§ To do: In the listing below, locate the line containing "## Trying a fix" and the line containing "## Why change 1 failed". Output both of them and every line between, exactly as written, and nothing more.

§ Working data:
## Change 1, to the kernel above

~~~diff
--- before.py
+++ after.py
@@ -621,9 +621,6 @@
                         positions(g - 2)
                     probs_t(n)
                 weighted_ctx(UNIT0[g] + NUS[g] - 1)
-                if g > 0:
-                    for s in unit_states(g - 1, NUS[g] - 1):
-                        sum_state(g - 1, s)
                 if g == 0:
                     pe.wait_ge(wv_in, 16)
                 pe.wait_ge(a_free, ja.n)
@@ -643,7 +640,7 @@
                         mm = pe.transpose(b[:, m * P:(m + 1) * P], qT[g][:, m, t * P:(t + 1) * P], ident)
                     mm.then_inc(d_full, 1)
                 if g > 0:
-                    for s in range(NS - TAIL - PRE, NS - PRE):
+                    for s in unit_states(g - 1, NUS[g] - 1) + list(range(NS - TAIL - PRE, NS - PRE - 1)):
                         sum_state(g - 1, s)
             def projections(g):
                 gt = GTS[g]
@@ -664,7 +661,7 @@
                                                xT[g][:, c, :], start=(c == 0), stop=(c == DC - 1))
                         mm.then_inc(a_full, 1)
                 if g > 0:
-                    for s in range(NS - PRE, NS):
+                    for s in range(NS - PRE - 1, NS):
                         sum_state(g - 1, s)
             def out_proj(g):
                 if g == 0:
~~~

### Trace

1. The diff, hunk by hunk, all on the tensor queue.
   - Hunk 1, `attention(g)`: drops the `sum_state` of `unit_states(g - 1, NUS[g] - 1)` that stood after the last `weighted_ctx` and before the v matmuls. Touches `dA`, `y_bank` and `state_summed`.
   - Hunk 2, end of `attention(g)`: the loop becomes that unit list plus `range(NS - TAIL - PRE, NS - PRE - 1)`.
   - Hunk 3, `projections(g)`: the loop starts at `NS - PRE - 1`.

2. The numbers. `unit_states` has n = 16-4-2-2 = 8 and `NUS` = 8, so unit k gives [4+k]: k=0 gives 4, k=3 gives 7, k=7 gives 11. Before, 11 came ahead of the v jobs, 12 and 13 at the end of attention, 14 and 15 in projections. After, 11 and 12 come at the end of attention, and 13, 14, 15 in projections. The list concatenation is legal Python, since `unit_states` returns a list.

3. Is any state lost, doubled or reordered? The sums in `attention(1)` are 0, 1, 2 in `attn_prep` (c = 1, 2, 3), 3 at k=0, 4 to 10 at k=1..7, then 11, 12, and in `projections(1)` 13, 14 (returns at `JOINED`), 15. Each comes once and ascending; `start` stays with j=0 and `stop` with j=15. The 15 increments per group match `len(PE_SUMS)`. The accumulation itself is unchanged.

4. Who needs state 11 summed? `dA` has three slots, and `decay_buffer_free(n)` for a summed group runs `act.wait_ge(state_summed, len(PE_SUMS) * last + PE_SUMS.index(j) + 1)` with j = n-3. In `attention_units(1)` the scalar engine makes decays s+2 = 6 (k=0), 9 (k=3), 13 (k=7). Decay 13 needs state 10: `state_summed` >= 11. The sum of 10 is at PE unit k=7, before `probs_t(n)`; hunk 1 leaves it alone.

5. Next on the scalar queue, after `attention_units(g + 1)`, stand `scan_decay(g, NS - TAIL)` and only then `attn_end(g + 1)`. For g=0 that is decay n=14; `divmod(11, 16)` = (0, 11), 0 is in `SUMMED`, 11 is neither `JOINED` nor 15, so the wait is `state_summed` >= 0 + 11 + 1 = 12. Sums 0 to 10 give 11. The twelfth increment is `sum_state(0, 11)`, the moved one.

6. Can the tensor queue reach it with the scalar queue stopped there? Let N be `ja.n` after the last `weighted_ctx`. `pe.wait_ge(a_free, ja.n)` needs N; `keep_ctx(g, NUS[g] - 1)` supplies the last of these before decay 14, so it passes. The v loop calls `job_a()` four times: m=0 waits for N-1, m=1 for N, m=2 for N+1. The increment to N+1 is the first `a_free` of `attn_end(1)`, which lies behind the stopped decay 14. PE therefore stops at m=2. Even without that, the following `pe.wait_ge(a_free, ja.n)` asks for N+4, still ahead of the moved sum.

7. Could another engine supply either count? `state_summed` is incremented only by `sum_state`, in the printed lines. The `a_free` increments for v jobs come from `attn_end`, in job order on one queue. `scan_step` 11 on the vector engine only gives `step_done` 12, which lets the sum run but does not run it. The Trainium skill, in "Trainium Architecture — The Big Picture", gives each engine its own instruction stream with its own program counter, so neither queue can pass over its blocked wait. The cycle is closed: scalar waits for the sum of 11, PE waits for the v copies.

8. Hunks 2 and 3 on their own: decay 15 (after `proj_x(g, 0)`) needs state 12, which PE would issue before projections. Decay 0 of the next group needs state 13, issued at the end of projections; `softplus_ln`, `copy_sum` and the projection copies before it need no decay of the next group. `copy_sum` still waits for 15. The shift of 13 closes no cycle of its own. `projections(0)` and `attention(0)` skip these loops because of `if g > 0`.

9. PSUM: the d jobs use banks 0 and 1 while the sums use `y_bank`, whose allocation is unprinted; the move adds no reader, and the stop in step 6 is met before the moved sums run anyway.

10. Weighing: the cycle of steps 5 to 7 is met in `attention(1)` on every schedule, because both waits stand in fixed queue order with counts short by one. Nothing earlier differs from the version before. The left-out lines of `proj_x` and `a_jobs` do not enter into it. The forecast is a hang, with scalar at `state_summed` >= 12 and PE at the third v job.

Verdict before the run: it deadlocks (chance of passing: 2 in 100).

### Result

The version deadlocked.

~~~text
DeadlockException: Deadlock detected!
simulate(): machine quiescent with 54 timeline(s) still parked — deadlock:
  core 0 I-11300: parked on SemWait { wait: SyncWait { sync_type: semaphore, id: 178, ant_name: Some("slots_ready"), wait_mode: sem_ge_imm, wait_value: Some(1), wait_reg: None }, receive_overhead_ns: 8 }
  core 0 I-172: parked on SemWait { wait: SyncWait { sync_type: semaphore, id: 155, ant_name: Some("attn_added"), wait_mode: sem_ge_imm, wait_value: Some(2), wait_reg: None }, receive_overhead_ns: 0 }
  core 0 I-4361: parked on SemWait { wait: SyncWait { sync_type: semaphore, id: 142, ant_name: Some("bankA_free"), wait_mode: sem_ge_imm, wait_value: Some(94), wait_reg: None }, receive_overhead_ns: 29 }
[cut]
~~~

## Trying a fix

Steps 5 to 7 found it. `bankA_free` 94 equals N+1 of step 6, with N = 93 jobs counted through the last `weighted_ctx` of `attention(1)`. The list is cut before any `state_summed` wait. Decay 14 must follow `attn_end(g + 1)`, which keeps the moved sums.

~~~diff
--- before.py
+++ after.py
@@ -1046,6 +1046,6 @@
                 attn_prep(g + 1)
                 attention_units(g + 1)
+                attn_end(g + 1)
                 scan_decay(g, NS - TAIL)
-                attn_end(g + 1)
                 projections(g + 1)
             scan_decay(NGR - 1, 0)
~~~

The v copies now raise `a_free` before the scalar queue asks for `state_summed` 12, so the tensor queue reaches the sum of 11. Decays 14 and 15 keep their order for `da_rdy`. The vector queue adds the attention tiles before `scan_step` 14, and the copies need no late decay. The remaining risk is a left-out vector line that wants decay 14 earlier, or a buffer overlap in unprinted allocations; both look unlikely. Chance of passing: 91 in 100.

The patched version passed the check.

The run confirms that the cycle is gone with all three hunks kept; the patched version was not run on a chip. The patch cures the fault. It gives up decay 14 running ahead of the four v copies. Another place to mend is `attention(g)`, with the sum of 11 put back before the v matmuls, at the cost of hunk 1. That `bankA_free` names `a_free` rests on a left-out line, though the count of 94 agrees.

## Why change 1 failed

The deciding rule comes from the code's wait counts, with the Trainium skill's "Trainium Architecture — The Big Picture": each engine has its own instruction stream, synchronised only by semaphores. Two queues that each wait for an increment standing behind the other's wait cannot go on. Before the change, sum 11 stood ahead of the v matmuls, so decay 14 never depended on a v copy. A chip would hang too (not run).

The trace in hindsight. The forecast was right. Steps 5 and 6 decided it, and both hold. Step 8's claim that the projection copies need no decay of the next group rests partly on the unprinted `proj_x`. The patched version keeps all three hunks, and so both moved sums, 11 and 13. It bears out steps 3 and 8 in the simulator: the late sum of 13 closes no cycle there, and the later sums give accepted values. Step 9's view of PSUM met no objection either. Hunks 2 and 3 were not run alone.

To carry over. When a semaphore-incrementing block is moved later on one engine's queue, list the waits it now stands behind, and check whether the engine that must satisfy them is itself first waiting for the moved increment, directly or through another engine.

§ Exercise response:
## Trying a fix

Steps 5 to 7 found it. `bankA_free` 94 equals N+1 of step 6, with N = 93 jobs counted through the last `weighted_ctx` of `attention(1)`. The list is cut before any `state_summed` wait. Decay 14 must follow `attn_end(g + 1)`, which keeps the moved sums.

~~~diff
--- before.py
+++ after.py
@@ -1046,6 +1046,6 @@
                 attn_prep(g + 1)
                 attention_units(g + 1)
+                attn_end(g + 1)
                 scan_decay(g, NS - TAIL)
-                attn_end(g + 1)
                 projections(g + 1)
             scan_decay(NGR - 1, 0)
~~~

The v copies now raise `a_free` before the scalar queue asks for `state_summed` 12, so the tensor queue reaches the sum of 11. Decays 14 and 15 keep their order for `da_rdy`. The vector queue adds the attention tiles before `scan_step` 14, and the copies need no late decay. The remaining risk is a left-out vector line that wants decay 14 earlier, or a buffer overlap in unprinted allocations; both look unlikely. Chance of passing: 91 in 100.

The patched version passed the check.

The run confirms that the cycle is gone with all three hunks kept; the patched version was not run on a chip. The patch cures the fault. It gives up decay 14 running ahead of the four v copies. Another place to mend is `attention(g)`, with the sum of 11 put back before the v matmuls, at the cost of hunk 1. That `bankA_free` names `a_free` rests on a left-out line, though the count of 94 agrees.

## Why change 1 failed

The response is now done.